Extracted entries>
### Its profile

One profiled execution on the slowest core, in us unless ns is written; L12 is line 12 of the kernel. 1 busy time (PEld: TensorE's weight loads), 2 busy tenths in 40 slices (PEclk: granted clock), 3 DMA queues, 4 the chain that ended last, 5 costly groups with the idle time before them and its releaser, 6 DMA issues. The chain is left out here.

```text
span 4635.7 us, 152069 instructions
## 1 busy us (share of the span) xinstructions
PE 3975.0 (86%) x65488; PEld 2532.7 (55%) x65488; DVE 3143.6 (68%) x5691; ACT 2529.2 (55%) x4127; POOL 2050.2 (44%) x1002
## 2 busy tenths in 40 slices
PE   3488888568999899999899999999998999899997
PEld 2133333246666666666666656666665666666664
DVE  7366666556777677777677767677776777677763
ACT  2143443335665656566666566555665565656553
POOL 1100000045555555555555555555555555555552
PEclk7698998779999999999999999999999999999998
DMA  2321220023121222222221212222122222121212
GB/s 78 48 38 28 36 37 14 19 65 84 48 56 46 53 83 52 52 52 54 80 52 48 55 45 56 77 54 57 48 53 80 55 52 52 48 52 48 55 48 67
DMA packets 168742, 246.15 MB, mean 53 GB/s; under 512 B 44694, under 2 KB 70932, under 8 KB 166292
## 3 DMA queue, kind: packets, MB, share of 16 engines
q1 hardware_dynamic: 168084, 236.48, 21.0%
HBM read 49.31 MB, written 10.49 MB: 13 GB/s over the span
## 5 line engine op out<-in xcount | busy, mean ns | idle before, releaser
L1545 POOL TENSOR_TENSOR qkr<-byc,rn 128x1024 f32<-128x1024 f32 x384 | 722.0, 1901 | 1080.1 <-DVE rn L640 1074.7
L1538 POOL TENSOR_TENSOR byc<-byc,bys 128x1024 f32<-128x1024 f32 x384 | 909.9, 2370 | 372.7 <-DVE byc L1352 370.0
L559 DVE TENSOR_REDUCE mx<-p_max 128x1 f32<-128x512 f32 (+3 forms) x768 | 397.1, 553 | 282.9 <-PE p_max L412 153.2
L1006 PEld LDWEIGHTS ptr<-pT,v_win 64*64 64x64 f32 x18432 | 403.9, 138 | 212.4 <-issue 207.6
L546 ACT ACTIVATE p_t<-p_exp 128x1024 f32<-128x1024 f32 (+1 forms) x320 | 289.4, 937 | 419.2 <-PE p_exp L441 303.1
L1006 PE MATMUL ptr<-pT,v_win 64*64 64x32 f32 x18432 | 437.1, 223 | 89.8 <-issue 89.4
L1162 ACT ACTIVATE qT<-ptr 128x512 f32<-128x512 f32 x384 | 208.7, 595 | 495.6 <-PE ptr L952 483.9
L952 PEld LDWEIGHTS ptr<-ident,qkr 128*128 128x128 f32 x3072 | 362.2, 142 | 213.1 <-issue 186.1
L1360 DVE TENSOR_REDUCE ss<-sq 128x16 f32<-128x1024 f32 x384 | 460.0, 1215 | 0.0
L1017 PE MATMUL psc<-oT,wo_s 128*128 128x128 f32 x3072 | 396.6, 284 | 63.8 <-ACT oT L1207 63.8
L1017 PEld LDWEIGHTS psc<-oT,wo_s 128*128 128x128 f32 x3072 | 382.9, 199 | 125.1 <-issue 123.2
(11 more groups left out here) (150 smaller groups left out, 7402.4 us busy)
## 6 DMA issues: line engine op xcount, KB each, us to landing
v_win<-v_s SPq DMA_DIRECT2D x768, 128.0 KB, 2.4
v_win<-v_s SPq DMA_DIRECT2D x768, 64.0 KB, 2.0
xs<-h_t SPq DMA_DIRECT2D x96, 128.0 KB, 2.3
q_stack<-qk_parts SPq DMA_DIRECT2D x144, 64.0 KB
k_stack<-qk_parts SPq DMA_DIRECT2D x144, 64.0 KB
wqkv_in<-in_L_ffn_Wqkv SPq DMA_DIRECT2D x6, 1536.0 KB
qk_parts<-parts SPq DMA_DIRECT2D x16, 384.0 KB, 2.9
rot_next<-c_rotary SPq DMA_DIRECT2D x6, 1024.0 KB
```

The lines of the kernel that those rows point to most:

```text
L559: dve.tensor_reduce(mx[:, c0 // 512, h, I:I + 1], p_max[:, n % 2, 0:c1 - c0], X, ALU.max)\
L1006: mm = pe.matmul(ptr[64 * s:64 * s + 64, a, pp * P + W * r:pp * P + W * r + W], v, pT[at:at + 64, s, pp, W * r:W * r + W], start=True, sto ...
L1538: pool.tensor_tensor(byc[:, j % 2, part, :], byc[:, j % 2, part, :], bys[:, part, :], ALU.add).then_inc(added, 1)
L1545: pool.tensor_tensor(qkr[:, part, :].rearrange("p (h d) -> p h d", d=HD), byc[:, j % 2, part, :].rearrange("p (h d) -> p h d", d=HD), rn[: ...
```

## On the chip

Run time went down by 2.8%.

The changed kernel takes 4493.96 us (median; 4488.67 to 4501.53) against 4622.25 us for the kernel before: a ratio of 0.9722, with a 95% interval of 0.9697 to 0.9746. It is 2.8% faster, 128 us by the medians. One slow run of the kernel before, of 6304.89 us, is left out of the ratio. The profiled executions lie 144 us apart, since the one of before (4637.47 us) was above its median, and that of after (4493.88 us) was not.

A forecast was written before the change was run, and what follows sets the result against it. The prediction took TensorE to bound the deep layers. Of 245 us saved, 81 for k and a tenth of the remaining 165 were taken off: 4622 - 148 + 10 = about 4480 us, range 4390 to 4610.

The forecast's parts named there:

--

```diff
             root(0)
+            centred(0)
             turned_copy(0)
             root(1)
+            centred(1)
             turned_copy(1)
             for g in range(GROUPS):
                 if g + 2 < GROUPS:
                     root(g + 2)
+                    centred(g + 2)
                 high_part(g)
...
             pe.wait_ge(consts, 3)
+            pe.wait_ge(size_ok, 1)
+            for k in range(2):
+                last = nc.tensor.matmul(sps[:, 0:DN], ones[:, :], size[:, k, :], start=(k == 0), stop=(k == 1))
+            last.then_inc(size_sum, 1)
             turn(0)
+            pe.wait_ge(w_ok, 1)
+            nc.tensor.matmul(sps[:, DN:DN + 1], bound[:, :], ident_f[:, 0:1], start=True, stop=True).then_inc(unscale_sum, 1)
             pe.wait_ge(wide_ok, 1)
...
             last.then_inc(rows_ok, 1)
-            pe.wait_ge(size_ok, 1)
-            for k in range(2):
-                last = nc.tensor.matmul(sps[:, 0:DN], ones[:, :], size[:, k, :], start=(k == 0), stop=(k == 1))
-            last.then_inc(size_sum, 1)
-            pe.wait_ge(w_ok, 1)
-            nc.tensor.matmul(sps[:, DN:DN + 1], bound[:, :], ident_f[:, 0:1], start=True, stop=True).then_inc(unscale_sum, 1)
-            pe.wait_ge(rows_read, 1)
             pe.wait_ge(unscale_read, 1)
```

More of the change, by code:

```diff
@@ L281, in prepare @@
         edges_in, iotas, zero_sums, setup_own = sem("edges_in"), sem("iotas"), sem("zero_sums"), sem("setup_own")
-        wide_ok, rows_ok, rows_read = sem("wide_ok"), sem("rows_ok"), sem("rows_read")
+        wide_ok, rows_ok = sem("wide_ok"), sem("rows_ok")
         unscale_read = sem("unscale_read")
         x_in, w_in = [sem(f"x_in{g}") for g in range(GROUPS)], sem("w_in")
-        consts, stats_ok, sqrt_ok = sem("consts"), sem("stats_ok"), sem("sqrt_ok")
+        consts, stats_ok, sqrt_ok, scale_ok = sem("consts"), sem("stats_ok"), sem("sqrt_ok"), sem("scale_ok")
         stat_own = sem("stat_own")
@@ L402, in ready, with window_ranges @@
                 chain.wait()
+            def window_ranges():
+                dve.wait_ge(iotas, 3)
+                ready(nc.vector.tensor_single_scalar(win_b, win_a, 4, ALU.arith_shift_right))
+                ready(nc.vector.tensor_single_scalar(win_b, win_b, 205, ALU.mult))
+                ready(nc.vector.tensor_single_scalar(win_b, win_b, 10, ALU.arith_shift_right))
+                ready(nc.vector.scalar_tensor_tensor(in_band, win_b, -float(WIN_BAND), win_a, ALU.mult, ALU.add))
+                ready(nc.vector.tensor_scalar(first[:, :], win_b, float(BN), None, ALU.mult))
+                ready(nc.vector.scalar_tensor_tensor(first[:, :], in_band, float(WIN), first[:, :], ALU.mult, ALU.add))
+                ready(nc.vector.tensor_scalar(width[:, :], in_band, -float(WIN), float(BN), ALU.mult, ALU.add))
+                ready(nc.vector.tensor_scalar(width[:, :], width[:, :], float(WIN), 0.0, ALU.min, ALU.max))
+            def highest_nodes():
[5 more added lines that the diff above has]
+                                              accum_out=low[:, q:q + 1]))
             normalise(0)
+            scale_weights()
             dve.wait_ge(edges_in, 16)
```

Your task>
Answer with one number: how many lines in the listing hold "float".

Task result>
5